Okay… so…it’s some 23 years later and Marcy Page is closing the door on a remarkably rich period of her life. I asked her about the most invaluable things she’s taken from her NFB experience. Surprisingly, her first response was connected with technical stuff: “Some small words of advice…given the company I keep [i.e. Normand Roger, in case you forgot already dear reader], I’ve learned a lot more about the relationship of sound to image in filmmaking over the years. I know now that while one can often consciously excuse an incomplete or rough visual assembly, sound tends to act on us more unconsciously. We won’t realize that it is a rough track or incomplete mix but more likely we will say that it is just a bad film. It is very, very important to get the relationship to sound right and that it conspire in the novelty and innovation of the work.”
That’s it? Come on Marcy! Give us something sexier. “The big takeaway for me is that I really do have fondness and respect for the people with whom I’ve worked all these years. That has always made any trouble fade to insignificance. The NFB is a miraculous and improbable institution built on the pioneering dedication and creativity of decades of such people. I hope it outlives us and our children’s children. As we near the 100th anniversary of the birth of Norman McLaren, whose founding vision for the Animation program there still informs the producers who follow me, it seems important not to take it for granted.”
Take note Canadian taxpayers and Government funders.

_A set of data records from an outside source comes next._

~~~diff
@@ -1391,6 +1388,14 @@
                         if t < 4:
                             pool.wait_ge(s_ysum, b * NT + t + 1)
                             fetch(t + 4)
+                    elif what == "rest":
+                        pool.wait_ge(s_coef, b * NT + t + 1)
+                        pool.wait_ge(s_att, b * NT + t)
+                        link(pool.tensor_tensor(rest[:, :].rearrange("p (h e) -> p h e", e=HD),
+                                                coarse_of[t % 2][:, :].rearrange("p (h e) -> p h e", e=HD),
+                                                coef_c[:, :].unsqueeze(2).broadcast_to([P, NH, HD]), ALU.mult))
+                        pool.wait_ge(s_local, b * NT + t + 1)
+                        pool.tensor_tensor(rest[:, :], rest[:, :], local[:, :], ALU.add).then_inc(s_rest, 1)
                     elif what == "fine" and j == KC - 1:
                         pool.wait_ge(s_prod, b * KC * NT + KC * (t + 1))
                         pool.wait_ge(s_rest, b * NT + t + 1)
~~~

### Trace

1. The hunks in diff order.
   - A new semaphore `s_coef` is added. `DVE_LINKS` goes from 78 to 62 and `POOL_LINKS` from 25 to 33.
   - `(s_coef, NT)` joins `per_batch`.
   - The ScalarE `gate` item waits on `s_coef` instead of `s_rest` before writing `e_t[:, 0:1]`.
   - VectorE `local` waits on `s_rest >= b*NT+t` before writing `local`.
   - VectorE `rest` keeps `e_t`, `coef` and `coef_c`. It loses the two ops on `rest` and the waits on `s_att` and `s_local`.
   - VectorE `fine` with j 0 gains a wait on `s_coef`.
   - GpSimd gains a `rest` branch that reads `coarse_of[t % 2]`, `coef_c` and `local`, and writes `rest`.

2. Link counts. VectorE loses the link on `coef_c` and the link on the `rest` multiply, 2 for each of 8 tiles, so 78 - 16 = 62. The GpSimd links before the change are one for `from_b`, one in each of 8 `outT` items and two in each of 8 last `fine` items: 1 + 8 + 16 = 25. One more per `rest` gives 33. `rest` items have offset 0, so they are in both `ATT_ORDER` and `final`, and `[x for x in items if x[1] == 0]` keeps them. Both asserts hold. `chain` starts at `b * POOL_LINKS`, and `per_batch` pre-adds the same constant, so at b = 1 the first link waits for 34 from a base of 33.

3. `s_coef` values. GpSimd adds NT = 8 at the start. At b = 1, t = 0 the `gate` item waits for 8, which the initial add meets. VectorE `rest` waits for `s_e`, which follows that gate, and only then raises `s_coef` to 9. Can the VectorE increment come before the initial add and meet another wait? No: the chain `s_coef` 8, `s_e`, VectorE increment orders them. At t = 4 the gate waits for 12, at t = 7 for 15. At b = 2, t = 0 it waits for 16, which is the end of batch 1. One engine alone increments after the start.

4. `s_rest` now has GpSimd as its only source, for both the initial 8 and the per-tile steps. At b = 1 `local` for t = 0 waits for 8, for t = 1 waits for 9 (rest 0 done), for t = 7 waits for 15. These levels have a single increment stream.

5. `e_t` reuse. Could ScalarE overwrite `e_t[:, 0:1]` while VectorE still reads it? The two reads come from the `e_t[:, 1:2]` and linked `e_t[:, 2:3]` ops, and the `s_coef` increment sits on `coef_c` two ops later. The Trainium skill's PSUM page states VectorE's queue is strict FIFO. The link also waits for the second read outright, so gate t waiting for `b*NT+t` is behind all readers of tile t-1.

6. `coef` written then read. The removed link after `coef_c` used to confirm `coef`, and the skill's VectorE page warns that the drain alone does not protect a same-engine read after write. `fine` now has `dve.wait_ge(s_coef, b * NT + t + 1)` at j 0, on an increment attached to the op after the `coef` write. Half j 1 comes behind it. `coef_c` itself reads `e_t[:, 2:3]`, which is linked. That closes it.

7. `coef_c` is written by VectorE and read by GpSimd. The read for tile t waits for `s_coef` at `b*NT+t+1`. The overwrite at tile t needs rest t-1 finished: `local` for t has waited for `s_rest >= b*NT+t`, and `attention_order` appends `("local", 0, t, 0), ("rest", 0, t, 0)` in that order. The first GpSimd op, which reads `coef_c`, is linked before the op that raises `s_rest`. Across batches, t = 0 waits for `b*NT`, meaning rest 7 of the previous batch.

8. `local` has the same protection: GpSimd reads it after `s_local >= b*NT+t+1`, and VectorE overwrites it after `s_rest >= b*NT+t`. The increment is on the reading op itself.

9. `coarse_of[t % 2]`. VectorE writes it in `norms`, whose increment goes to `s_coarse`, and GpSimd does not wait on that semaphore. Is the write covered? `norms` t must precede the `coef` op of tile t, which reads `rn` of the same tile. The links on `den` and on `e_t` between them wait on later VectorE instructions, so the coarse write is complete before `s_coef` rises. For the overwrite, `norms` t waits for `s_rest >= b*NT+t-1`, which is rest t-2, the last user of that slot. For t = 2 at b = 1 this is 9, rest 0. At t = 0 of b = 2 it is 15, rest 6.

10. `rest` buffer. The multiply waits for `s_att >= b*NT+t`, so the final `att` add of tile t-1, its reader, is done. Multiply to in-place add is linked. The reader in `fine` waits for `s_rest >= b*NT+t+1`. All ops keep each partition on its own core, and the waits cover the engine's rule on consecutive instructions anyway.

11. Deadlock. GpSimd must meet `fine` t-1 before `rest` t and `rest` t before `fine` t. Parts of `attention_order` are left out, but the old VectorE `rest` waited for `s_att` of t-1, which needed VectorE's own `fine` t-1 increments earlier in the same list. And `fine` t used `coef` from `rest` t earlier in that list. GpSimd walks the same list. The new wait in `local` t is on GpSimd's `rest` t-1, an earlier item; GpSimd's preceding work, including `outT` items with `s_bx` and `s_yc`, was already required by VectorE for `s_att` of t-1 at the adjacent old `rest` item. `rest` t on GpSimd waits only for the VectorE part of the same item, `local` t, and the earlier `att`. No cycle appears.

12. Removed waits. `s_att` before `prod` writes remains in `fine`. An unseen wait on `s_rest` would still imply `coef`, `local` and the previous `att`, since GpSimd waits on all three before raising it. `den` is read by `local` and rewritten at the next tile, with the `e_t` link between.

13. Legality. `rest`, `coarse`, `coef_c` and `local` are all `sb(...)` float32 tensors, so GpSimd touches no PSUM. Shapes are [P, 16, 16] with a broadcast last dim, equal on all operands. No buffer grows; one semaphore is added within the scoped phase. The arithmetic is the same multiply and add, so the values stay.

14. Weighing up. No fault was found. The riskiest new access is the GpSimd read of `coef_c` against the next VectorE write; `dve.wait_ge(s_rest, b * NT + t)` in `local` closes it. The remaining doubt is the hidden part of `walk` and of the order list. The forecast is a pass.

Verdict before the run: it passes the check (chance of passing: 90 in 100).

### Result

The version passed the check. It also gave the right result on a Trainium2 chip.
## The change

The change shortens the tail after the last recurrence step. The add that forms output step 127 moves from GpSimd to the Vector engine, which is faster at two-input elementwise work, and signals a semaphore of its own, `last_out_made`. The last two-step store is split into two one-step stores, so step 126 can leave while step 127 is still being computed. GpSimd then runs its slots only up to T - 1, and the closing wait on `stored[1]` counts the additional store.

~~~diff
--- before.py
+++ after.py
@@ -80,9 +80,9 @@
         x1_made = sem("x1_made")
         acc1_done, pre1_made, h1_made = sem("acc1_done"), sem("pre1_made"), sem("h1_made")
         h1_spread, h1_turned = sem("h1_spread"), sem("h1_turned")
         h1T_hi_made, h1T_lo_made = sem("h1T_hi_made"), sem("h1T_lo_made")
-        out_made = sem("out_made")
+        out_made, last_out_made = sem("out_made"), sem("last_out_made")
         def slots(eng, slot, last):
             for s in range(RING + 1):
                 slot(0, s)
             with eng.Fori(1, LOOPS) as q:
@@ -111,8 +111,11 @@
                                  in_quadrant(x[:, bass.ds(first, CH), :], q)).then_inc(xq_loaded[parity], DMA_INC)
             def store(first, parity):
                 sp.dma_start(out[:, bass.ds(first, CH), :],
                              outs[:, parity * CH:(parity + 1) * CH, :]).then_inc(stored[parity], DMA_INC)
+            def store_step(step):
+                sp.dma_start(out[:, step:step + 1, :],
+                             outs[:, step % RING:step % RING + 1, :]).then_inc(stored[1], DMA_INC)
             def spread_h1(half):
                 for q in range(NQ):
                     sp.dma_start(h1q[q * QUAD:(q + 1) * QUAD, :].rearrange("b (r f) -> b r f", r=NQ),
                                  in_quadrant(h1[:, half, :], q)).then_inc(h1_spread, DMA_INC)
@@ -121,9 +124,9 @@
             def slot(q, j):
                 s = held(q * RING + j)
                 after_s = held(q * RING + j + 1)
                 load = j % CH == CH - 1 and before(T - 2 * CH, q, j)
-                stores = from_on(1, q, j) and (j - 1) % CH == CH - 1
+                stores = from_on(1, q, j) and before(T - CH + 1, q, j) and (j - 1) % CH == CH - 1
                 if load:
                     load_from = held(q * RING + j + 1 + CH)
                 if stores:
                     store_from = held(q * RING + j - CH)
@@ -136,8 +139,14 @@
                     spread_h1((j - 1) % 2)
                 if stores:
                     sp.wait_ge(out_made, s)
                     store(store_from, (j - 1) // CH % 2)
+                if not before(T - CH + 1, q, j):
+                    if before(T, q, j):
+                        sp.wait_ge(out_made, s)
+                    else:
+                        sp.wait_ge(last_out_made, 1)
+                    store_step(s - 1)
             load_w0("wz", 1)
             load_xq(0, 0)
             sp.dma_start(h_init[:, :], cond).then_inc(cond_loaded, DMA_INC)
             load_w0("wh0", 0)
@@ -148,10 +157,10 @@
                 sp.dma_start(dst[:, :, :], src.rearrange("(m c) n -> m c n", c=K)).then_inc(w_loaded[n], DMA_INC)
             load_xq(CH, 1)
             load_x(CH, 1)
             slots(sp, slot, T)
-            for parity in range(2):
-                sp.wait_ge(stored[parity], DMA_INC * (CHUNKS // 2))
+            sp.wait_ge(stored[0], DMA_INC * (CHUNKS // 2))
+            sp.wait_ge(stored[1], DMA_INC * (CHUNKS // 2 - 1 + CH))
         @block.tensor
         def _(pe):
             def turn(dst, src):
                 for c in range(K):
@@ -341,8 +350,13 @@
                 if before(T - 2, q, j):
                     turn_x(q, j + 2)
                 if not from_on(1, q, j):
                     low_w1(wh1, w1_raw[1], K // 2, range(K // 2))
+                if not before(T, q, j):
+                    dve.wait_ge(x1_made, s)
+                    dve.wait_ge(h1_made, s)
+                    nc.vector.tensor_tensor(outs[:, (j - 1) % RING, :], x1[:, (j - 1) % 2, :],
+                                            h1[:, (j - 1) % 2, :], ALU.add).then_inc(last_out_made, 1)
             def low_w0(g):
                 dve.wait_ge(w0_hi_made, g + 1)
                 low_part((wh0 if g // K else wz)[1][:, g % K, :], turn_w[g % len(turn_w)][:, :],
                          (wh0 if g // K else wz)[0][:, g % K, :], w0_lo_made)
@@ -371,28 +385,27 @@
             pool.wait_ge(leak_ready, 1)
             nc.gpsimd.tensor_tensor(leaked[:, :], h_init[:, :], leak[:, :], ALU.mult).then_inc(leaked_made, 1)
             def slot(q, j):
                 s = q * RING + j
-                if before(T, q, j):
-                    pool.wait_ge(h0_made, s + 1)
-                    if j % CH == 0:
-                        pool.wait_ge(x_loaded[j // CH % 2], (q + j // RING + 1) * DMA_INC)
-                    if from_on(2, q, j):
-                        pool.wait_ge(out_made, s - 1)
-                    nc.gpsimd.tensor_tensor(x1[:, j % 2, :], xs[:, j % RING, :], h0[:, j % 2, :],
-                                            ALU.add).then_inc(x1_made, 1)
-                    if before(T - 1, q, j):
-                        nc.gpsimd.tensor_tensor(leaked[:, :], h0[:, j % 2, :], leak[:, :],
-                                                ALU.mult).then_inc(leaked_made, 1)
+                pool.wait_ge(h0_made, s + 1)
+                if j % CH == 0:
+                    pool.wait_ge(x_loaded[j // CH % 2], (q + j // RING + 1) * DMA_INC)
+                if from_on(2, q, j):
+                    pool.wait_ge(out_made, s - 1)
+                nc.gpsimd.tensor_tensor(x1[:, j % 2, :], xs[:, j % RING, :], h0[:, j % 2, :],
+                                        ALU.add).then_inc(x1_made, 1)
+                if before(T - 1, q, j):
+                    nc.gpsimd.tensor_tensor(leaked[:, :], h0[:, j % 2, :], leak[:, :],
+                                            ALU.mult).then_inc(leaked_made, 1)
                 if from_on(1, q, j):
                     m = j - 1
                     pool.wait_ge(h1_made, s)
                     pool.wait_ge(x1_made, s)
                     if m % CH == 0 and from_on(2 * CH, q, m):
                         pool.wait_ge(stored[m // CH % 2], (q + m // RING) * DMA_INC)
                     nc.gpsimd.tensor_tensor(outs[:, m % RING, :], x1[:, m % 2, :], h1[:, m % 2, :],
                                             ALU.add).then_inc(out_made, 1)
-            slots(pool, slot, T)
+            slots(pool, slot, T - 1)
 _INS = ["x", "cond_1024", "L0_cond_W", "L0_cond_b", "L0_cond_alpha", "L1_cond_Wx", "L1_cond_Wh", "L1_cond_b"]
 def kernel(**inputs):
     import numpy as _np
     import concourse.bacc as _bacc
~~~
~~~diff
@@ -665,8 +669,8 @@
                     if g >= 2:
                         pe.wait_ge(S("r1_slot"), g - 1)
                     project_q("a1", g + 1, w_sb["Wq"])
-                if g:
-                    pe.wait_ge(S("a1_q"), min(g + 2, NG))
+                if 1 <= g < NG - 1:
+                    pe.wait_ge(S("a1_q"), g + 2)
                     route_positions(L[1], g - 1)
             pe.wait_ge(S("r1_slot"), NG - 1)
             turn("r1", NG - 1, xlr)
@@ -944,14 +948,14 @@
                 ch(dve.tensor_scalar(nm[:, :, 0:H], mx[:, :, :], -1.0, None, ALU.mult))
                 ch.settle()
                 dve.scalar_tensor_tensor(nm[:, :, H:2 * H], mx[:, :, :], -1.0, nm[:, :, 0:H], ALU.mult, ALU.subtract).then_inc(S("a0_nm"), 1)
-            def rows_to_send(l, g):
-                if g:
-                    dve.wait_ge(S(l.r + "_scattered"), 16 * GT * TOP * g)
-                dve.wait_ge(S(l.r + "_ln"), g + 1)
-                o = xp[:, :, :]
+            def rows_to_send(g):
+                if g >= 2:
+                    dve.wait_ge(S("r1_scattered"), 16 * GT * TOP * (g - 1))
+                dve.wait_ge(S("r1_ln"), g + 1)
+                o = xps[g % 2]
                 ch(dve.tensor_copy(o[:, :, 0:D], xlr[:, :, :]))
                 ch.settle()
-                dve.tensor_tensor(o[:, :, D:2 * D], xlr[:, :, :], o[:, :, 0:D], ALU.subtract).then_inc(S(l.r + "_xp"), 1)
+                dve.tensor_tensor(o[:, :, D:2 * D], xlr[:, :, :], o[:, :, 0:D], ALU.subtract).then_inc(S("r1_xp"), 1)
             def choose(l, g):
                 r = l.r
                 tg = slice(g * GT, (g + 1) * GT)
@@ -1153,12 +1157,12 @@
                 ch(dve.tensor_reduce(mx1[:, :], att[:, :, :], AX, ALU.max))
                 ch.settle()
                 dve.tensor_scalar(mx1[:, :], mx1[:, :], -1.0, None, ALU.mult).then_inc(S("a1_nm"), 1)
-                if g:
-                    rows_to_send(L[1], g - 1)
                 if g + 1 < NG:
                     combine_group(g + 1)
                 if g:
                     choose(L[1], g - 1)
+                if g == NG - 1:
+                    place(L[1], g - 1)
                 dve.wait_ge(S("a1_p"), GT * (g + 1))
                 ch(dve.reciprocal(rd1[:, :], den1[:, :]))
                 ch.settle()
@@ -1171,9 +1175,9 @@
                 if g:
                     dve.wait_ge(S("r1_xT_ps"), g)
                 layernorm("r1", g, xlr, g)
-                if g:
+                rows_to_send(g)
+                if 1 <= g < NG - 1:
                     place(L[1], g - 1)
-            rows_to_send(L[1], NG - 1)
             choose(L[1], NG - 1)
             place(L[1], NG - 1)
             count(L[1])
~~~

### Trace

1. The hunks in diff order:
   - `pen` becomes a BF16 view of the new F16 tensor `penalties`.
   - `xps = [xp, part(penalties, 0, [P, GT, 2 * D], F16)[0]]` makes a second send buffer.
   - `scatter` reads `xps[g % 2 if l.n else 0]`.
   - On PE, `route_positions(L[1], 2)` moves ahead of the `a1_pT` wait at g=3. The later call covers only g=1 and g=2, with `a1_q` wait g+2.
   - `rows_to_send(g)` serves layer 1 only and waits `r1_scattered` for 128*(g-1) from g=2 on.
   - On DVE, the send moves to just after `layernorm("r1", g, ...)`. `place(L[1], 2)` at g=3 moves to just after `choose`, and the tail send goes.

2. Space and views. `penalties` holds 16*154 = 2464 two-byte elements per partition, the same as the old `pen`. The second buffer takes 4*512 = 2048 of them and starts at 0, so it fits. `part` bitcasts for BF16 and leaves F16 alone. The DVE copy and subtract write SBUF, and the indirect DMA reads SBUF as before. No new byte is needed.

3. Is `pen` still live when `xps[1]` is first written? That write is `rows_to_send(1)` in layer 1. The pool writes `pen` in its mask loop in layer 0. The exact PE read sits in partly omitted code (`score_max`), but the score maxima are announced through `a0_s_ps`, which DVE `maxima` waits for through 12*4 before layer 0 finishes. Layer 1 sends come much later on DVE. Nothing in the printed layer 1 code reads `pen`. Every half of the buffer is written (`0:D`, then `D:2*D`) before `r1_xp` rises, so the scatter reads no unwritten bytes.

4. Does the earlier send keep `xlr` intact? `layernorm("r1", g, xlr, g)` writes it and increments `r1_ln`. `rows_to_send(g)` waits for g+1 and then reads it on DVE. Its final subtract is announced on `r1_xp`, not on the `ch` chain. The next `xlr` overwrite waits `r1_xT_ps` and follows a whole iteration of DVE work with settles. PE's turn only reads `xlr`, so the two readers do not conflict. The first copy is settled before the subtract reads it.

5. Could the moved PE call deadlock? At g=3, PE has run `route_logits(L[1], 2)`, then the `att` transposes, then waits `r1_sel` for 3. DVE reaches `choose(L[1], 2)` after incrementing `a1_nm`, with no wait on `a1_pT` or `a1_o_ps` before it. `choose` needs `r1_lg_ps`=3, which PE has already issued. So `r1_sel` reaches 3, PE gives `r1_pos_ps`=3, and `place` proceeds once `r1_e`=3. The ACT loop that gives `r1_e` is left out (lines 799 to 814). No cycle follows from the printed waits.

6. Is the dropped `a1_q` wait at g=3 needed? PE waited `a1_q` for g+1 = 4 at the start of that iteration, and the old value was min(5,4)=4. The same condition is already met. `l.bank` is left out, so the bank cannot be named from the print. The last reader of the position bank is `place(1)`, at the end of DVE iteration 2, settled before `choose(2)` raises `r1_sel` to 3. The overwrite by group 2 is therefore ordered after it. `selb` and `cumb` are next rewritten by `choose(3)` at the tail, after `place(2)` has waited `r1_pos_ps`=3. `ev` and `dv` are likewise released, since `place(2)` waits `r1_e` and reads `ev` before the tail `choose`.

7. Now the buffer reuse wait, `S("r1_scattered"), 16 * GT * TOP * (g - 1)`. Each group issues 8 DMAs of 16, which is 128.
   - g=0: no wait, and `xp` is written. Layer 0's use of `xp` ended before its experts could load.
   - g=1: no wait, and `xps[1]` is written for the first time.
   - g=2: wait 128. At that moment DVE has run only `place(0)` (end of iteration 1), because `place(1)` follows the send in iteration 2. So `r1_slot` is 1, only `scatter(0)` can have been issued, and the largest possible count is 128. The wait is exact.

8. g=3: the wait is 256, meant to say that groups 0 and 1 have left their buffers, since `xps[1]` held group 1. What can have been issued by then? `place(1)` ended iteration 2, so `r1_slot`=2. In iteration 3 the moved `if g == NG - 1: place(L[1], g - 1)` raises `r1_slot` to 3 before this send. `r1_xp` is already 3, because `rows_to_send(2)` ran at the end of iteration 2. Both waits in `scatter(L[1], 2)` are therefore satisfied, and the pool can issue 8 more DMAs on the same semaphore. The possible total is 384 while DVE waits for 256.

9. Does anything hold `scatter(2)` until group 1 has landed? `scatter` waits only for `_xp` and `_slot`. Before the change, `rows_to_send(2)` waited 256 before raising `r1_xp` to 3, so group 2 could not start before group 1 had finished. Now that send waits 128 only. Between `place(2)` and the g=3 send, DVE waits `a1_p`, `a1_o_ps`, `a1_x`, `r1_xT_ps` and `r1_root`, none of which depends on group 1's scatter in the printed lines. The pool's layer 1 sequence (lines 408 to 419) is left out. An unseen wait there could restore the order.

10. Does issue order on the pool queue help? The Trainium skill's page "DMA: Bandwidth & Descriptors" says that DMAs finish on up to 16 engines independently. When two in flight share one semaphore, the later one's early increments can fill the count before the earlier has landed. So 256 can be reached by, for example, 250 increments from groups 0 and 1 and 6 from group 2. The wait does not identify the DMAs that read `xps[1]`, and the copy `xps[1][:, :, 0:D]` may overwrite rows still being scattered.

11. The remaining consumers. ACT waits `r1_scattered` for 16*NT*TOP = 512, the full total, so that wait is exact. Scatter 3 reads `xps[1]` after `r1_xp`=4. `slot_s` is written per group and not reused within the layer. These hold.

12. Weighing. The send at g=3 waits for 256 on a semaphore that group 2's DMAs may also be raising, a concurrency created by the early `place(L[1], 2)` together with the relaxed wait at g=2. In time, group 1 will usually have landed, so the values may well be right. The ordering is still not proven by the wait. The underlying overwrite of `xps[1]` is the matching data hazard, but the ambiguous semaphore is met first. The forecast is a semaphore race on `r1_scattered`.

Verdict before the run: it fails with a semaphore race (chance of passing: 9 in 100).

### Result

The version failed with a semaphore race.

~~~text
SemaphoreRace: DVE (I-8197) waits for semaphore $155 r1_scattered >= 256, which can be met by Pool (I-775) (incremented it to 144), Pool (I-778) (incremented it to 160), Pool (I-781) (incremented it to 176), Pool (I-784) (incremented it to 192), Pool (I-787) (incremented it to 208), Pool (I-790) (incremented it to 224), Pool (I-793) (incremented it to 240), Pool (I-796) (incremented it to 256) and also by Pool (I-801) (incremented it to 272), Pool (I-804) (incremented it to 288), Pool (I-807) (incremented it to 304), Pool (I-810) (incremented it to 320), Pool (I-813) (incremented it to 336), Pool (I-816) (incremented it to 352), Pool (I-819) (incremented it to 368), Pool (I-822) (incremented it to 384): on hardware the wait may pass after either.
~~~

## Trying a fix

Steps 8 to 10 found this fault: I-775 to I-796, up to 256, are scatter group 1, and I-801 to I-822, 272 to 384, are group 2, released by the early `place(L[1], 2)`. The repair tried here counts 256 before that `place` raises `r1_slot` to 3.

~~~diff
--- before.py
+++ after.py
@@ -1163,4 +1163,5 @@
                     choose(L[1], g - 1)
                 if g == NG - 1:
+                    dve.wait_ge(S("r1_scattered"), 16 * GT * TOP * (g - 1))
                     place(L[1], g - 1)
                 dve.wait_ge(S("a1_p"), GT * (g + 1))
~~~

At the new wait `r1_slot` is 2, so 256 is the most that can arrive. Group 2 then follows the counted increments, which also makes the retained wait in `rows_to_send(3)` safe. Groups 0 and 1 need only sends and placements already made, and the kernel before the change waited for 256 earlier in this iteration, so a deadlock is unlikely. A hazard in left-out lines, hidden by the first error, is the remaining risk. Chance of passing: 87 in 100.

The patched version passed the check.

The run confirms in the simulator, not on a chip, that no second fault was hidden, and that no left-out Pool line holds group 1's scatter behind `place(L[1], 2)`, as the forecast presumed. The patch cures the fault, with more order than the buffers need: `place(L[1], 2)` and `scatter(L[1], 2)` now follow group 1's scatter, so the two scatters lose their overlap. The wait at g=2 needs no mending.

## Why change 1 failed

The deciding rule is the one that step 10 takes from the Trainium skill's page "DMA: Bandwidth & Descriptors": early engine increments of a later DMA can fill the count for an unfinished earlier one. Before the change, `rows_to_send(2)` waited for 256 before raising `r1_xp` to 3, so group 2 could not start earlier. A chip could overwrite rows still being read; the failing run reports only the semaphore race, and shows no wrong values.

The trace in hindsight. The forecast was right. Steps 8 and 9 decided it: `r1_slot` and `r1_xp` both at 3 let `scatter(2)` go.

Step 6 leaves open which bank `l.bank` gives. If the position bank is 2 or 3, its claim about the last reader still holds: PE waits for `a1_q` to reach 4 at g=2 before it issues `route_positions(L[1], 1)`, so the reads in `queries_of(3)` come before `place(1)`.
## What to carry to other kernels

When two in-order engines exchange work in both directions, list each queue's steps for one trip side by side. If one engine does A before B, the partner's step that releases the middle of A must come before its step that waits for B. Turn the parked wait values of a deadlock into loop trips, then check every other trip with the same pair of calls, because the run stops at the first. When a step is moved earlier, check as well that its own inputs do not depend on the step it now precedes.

Marcy Page’s retirement is a huge loss for animation, not just because of her golden touch as a producer, but because she is one of the most genuinely good people in our little world. When I stumbled into animation not long after Page joined the NFB, I was lured less by the films than by the generosity and openness of the people creating them. Marcy Page is one of the good souls that I’ve encountered and quietly admired beneath the unpolished veneer of my apparent bad boy image. Her positivity, calm and compassionate nature, warm, and slightly sly smile, along with her unabashed love for animation and its creators is something that we will all sorely miss. There will always be more great animation films, but there will never be another Marcy Page.
Chris Robinson, otherwise known as the Animation Pimp, is creative director of the Ottawa International Animation Festival.